Since we specified instance_type=c5.4xlarge and ht_support=false, the number of instances required would be calculated as 96 cores (total number of queued jobs is 96 and each job requires 1 core) divided by 8 cores provided by each c5.4xlarge instance. So, these queued jobs would lead to provisioning of 12 on-demand c5.4xlarge instances


Run a simple script on 96 vCPUs using Spot Fleet with c5.4xlarge or c5.9xlarge on 'job-shared' queue

#!/bin/bash
for i in {1..96}; do
    qsub -q job-shared -l instance_type=c5.4xlarge+c5.9xlarge -l ht_support=true -l spot_price=auto -- /path/to/script.sh
done

Since we specified instance_type=c5.4xlarge+c5.9xlarge, and spot_price=auto, this will create a spot fleet request with two instance types c5.4xlarge and c5.9xlarge and the total required capacity would be 96. Weighted Capacity for each instance type would be automatically calculated for c5.4xlarge and c5.9xlarge based on the value of ht_support. In this case the weighted capacity for c5.4xlarge would be 16 and the weighted capacity for c5.9xlarge would be 36. The Spot fleet would then create a corresponding number of instances depending on instance availability.
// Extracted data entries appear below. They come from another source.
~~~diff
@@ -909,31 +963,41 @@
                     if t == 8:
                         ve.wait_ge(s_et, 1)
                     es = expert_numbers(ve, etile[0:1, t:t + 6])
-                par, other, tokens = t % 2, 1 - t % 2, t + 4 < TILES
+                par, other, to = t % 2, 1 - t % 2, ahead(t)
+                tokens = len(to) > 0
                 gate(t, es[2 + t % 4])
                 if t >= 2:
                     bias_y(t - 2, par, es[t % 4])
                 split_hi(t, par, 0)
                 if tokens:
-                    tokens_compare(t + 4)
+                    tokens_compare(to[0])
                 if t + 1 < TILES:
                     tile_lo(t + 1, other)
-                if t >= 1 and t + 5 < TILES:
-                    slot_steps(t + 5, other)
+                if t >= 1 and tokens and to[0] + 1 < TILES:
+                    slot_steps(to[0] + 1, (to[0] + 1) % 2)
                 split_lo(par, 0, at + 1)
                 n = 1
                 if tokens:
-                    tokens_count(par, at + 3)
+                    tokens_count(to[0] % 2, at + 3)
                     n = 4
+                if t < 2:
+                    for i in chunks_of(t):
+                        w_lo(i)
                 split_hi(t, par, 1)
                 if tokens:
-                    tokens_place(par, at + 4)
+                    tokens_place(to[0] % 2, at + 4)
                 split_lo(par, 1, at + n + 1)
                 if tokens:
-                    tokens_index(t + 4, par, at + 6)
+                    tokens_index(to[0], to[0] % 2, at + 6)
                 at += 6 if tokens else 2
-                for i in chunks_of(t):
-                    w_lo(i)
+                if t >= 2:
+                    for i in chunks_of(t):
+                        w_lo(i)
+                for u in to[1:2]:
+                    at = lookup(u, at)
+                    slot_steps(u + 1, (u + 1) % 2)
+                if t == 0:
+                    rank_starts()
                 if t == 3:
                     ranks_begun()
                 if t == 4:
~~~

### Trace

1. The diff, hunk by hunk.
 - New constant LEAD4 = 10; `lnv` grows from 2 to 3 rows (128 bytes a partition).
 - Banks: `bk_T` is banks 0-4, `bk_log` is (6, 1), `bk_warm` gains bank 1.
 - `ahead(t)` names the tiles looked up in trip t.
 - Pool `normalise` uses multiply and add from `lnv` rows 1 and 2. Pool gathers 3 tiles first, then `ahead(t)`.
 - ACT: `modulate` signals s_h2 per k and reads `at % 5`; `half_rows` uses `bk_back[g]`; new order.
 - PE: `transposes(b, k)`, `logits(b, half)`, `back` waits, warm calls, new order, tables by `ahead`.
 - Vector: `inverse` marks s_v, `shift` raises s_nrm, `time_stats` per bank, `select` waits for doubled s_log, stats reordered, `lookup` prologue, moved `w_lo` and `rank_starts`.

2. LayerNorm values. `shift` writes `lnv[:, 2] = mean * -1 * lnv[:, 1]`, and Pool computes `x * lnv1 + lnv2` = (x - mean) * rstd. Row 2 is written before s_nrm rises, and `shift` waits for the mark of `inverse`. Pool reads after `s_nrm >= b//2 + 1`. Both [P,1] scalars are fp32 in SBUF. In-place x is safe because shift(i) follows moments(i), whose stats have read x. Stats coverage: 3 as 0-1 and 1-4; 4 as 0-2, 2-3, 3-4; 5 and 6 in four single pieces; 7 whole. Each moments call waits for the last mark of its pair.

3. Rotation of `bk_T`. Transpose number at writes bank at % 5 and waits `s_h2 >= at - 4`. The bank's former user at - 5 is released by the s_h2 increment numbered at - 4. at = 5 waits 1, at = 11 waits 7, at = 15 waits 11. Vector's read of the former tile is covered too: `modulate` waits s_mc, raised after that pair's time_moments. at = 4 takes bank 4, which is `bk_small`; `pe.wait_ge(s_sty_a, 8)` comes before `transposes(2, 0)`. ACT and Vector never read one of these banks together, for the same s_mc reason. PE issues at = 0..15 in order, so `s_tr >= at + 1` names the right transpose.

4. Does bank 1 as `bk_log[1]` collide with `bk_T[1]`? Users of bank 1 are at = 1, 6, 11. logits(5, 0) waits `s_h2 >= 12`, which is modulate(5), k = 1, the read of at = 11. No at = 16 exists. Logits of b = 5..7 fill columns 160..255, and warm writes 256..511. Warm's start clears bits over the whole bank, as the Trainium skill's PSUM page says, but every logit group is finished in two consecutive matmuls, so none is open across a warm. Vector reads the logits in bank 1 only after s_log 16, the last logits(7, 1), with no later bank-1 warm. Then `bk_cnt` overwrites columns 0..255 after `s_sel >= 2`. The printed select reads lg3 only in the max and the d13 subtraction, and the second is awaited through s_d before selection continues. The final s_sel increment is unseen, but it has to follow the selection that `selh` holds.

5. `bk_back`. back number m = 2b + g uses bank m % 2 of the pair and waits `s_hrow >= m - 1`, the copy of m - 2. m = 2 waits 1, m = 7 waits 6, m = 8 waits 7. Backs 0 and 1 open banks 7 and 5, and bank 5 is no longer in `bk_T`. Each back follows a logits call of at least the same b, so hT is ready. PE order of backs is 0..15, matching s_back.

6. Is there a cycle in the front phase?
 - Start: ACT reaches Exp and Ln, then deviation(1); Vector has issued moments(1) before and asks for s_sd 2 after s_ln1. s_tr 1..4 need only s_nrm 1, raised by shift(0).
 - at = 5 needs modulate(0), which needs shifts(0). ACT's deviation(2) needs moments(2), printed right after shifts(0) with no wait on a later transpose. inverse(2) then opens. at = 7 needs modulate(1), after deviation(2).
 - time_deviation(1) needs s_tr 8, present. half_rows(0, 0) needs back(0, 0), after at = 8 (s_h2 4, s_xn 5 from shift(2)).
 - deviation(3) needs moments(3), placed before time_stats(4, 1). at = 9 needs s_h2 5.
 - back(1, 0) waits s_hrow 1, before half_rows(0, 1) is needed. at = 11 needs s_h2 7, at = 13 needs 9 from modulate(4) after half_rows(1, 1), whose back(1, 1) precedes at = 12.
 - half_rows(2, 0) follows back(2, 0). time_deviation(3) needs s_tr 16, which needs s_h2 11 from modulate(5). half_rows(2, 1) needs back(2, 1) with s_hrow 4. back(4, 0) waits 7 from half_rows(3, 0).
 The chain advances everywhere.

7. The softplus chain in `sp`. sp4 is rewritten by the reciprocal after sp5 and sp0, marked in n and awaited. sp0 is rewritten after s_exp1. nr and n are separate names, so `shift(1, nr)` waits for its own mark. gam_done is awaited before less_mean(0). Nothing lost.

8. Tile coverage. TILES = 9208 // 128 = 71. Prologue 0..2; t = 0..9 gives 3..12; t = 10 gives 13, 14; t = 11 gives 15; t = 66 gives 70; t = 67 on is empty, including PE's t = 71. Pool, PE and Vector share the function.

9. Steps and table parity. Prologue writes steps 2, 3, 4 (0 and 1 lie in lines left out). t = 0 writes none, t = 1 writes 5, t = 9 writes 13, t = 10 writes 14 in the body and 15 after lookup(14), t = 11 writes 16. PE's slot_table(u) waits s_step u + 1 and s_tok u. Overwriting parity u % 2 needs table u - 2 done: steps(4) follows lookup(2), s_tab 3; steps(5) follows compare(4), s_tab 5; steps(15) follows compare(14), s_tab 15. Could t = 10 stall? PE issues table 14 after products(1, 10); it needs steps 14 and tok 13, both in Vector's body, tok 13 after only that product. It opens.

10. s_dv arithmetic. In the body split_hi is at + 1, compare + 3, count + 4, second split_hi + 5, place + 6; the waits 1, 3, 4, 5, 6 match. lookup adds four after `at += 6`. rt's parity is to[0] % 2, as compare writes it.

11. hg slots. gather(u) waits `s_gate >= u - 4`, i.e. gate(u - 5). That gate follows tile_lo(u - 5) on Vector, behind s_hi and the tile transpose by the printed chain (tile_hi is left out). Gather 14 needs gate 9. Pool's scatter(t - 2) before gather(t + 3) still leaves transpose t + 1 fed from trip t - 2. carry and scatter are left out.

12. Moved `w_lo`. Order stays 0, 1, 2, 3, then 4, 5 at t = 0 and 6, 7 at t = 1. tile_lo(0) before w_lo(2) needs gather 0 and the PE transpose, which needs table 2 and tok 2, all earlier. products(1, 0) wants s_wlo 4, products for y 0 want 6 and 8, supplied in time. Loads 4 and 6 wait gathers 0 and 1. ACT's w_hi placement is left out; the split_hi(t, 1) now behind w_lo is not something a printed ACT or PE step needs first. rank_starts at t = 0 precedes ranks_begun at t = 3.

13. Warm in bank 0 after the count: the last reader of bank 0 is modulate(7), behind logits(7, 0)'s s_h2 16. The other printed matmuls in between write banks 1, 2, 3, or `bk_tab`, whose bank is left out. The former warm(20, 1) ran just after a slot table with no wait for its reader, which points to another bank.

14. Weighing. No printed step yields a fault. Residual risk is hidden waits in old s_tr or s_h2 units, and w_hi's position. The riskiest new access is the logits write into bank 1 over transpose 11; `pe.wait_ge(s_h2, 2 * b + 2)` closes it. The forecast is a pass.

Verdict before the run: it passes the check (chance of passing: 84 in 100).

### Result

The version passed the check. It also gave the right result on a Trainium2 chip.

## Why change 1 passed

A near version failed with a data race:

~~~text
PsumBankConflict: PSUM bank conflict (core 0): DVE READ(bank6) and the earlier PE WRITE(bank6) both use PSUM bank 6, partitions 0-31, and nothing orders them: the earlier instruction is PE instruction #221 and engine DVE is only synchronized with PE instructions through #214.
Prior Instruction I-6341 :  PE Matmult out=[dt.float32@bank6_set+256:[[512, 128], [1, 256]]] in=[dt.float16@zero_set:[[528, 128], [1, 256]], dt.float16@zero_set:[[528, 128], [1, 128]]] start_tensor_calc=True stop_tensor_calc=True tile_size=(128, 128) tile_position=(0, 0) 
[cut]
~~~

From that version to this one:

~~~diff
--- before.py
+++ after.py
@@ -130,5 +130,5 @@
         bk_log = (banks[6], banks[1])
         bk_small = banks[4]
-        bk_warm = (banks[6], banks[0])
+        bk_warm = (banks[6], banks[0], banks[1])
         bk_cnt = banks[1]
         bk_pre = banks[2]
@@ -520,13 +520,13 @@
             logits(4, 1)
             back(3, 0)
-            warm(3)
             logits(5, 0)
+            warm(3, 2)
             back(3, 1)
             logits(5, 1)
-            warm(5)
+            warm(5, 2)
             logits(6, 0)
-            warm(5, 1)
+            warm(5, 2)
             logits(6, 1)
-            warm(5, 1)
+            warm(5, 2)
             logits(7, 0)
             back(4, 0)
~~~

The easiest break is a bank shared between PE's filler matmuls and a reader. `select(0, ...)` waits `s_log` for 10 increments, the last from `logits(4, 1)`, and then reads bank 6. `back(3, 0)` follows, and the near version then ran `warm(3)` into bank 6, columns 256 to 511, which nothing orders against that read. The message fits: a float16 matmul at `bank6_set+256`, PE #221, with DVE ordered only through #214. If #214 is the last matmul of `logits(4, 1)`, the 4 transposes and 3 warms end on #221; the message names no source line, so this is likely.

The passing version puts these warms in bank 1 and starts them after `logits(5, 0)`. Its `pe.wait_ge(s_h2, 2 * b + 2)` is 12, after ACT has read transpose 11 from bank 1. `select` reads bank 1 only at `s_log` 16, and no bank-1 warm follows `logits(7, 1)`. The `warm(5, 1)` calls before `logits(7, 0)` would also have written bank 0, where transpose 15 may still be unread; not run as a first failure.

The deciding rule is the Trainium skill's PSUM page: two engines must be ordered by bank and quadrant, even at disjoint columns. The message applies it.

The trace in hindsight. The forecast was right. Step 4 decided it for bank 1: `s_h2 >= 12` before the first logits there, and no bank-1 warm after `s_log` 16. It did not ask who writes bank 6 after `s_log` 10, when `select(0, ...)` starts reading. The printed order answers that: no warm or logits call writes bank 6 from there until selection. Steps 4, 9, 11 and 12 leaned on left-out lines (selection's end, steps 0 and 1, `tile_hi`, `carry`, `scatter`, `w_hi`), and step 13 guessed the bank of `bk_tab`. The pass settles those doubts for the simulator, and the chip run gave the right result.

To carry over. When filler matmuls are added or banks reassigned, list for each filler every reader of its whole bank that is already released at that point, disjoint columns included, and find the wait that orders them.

Run a script that requires 4 cores 24 times using Spot Fleet with c5.4xlarge or c5.9xlarge on 'job-shared' queue

#!/bin/bash
for i in {1..24}; do
    qsub -q job-shared -l instance_type=c5.4xlarge+c5.9xlarge -l ht_support=false -l select=1:ncpus=4 -l spot_price=auto -- /path/to/four_core_script.sh
done

Since we specified instance_type=c5.4xlarge+c5.9xlarge, and spot_price=auto, this will create a spot fleet request with two instance types c5.4xlarge and c5.9xlarge and the total required capacity would be 96 (24 jobs each requires 4 cores as ht_support is false). Weighted Capacity for each instance type would be automatically calculated for c5.4xlarge and c5.9xlarge based on the value of ht_support. In this case the weighted capacity for c5.4xlarge would be 8 and the weighted capacity for c5.9xlarge would be 18. The Spot fleet would then create a corresponding number of instances depending on instance availability.